Sunday, May 27, 2018

Frances Hodgson Burnett - Little Lord Fauntleroy

Frances Burnett, part of a photograph
by Herbert Rose Barraud (1845-1896)
Frances Hodgson Burnett was a British novelist who lived from 1849 to 1924. Her family emegrated to the USA in 1865, she married twice, had two children and is best known for her children's books.

One of them is Little Lord Fauntleroy, best known from the all-time favourite family film from 1980 by Jack Gold, starring Alec Guinness as a main actor.

The film stays very close to the novel - so if you've known the film first you can see the scenes and hear the characters voices in your head while reading!
The story begins in New York where a British lawyer one day seeks out 7-year-old Cedric Errol and his mother to tell them that Cedric is the remaining heir of the Earl of Dorincourt.
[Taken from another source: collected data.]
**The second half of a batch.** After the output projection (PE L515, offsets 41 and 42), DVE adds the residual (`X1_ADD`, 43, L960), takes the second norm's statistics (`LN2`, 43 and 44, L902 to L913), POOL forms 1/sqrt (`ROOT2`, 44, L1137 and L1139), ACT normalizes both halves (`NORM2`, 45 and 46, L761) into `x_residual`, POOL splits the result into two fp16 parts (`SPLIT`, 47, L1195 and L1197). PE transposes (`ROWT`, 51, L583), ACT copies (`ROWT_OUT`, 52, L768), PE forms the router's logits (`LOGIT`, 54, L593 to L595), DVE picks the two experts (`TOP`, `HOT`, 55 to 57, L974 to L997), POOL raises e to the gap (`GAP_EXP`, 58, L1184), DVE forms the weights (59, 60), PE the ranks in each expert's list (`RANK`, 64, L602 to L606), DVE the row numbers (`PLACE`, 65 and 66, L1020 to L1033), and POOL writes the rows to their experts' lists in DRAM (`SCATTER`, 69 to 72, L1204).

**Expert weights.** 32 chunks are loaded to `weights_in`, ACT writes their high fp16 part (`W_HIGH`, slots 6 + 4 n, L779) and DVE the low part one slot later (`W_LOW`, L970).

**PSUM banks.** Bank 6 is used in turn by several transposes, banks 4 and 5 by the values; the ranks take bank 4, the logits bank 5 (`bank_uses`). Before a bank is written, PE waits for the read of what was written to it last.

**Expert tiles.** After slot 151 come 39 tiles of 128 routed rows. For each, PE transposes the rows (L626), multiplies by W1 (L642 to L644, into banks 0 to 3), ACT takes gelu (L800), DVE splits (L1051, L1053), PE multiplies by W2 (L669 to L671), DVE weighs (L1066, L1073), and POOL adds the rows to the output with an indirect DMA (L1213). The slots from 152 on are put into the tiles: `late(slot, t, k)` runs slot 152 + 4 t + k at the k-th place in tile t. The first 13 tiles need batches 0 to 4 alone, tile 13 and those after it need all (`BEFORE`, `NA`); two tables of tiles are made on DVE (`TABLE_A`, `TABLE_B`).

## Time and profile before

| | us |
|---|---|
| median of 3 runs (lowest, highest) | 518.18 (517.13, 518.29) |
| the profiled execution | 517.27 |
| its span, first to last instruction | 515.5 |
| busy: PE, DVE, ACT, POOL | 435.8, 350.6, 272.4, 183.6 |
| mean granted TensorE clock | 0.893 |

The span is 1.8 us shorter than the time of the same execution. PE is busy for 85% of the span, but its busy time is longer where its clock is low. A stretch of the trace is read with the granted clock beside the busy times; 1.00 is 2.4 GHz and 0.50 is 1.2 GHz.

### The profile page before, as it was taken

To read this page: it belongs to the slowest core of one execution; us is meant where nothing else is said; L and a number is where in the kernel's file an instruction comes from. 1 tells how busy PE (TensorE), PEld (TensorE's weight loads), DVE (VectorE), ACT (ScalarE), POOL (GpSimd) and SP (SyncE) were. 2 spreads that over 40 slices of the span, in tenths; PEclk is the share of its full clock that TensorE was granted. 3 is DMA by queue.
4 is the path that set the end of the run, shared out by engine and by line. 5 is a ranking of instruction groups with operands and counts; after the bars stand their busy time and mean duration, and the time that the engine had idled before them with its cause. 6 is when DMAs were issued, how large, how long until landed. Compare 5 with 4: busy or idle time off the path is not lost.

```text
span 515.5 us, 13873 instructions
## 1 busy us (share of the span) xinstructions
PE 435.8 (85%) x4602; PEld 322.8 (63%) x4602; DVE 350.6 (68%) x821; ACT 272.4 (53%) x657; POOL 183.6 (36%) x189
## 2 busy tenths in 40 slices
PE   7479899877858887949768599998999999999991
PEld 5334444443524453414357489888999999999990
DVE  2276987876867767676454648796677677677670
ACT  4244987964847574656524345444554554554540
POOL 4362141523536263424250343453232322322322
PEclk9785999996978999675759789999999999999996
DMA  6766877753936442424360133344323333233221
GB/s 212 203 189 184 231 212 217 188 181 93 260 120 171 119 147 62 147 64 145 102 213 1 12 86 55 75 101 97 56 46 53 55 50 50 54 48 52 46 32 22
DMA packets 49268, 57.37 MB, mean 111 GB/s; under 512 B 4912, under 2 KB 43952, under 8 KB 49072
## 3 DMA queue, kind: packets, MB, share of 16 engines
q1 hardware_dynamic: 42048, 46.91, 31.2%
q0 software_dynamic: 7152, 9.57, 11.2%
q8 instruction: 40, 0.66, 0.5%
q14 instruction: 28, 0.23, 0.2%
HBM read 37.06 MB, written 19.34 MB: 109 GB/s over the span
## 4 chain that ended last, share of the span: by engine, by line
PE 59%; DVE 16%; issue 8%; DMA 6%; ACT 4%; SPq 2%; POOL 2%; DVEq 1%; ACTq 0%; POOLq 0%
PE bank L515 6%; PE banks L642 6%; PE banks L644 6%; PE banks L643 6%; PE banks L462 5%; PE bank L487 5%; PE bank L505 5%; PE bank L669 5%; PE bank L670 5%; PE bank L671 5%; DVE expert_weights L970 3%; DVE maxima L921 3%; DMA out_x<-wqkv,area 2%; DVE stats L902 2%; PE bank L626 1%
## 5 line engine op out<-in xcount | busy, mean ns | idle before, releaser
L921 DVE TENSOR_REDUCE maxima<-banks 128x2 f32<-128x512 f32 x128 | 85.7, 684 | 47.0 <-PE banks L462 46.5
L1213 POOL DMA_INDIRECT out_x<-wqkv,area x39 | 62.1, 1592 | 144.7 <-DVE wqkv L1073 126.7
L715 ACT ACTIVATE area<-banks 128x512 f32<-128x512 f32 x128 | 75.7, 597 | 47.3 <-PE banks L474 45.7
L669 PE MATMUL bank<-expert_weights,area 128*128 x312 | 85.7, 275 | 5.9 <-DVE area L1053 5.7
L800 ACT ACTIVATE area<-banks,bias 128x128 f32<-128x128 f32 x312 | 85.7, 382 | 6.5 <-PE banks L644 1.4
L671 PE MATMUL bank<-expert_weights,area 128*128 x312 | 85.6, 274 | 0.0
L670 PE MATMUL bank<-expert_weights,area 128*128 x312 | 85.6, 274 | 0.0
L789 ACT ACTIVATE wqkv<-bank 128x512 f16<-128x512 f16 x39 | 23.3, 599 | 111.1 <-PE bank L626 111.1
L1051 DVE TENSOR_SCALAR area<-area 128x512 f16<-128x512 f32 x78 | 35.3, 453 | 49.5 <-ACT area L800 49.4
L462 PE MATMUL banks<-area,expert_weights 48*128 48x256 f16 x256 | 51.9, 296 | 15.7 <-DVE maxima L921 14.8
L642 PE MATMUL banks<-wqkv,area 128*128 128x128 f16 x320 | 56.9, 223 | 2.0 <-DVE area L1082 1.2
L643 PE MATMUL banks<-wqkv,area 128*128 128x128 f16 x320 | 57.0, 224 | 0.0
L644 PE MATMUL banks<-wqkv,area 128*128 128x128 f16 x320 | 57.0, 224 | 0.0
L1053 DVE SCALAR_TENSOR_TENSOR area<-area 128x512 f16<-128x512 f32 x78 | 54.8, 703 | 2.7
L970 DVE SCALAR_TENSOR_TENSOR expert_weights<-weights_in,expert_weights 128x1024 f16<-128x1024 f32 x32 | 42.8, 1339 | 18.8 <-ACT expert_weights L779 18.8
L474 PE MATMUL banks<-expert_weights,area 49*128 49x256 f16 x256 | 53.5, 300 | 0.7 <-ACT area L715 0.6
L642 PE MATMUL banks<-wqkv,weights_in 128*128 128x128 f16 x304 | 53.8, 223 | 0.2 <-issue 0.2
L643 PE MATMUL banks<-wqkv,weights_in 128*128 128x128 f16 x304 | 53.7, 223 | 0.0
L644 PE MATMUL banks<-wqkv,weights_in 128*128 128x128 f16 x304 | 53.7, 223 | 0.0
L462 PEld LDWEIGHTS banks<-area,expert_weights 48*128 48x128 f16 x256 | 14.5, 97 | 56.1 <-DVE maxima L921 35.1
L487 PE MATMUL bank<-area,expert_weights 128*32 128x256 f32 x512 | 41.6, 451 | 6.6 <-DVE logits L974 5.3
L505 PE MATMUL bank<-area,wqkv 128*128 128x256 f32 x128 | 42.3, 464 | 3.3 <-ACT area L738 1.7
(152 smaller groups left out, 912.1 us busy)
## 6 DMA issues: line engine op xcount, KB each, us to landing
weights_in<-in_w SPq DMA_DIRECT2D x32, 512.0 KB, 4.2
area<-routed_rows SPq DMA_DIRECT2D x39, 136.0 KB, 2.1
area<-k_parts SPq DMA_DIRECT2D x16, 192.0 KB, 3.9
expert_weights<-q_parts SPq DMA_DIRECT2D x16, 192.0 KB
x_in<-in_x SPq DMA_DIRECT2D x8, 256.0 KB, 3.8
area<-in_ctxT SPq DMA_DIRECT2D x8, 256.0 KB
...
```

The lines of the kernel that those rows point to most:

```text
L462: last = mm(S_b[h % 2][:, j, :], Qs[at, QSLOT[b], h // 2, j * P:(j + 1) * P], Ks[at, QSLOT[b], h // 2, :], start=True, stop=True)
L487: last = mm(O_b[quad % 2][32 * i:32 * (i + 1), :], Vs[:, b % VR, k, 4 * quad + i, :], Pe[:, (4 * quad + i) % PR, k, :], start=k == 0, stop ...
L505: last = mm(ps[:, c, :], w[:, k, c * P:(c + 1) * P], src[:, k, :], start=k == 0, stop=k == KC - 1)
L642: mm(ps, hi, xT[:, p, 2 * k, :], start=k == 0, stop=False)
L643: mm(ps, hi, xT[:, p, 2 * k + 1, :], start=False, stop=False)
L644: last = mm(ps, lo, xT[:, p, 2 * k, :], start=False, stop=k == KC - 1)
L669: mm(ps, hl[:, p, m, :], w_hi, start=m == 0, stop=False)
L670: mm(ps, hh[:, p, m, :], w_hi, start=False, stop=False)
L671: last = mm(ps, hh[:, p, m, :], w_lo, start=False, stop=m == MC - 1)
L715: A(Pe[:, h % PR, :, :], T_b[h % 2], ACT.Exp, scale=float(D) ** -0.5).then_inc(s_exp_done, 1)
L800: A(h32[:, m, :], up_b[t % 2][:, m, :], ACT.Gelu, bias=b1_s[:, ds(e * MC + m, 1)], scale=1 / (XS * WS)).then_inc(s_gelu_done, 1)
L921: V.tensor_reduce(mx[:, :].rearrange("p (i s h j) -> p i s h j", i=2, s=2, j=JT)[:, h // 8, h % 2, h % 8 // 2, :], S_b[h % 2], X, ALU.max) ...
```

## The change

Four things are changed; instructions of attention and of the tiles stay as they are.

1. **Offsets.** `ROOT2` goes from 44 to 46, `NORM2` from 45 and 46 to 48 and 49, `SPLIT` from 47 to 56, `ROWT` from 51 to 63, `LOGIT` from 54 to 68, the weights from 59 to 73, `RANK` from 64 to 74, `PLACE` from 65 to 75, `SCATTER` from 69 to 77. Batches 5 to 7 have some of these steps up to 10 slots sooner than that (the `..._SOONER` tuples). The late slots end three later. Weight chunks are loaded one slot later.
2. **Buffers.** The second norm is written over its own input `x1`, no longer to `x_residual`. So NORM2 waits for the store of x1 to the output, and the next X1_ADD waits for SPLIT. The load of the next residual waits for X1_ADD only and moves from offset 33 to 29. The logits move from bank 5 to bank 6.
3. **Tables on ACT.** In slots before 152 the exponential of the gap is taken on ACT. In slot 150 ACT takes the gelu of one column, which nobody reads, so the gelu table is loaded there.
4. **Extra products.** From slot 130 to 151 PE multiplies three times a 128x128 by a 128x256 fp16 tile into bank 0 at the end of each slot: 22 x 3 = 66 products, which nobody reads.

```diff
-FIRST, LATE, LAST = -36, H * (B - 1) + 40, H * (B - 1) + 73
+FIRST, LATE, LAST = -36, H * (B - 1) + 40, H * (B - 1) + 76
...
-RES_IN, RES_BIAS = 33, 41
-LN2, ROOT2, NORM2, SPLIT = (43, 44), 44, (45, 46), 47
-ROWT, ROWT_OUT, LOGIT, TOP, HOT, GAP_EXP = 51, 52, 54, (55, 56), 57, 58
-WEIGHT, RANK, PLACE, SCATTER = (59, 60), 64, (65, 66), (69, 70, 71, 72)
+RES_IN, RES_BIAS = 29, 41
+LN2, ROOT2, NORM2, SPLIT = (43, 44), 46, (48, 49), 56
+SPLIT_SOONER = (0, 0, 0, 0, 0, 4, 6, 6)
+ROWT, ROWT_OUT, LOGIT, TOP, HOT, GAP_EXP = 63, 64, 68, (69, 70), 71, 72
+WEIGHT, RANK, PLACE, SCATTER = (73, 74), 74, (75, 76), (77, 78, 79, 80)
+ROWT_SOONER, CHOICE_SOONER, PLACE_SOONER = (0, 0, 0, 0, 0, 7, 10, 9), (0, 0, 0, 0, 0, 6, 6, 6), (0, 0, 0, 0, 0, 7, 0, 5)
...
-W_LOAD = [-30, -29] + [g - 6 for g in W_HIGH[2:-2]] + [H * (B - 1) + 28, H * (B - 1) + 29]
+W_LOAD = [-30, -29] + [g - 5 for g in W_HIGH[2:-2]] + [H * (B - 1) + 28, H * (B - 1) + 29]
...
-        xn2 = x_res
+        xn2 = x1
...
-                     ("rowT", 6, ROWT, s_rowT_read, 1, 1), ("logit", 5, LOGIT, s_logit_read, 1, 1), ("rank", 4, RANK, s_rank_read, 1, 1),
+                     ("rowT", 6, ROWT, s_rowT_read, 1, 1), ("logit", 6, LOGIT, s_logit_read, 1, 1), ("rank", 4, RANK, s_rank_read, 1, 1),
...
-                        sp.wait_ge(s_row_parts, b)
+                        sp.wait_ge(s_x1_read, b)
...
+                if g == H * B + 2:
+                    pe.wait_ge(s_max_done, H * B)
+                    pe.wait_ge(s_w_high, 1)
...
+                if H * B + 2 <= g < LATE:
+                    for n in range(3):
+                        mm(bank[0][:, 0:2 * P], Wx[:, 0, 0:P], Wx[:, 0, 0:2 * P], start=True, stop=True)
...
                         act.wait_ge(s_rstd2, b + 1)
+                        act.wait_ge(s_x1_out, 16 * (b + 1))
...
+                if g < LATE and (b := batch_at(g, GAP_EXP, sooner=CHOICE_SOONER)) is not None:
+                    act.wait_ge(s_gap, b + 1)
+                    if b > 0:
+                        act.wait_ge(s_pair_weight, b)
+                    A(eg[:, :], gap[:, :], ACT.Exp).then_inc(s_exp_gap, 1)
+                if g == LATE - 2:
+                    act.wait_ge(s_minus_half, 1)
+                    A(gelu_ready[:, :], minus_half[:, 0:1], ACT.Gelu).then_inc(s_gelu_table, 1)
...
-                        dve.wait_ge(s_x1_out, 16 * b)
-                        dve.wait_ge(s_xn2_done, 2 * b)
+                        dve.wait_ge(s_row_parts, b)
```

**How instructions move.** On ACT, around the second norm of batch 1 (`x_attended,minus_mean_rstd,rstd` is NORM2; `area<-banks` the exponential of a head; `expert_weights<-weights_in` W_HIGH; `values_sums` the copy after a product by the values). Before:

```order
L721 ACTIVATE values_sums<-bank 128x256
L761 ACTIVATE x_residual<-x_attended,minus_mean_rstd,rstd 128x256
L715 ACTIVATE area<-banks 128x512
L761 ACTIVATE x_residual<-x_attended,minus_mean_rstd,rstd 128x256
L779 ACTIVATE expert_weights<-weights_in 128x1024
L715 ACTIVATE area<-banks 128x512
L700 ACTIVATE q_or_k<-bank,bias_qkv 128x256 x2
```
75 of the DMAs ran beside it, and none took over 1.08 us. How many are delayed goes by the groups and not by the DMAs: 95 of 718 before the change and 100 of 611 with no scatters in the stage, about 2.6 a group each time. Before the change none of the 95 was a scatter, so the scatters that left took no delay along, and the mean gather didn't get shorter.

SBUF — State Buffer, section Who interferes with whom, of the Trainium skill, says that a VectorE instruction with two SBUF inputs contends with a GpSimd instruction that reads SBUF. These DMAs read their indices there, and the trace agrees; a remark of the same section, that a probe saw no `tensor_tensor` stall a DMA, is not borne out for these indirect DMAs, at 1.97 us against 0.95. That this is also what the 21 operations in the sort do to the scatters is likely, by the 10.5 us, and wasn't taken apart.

The child has to leave his best friends - bootblack Dick and greengrocer Mr- Hobbs - behind and travels to England to meet his grandfather. The grumbly bitter old man is determined to hate this American boy and his mother because he hadn't wanted his son to marry her in the first place. But the Little Lord soon changes his mind...

At its time the novel was a huge success and very popular, Cedric was a well-known character and even influenced fashion. Read today, the characters all seem to be exaggerated, overdone. Cedric is to good to be true, sickly-sweet and without flaw. So is his mother. In length the reader gets to know about the dark, unjust and moody old Earl - only to see him overturned in a few pages by the sweet character of the child. Unbelievable and very predictable from the first page on. Of course, it's a fairy tale, a children's story - good has to conquer the bad! And it is done beautifully in Little Lord Fauntleroy, helping poor people, being righteous, being kind. In fact, this message of kindness is one that we can still use today.
There are some problematic aspects of the novel: Considering Burnetts background as a female writer at the time and her knowledge of British and American society one would have wished for some more interesting views on aristocracy and the political systems. Instead, the main political critic Mr. Hobbs is transformed into a fan of aristrocratic society and never returns to the USA. But again, it's a children's book and one might still enjoy this positive and kind story today.

Frances Hodgson Burnett, Little Lord Fauntleroy. Public domain, kindle edition 2012.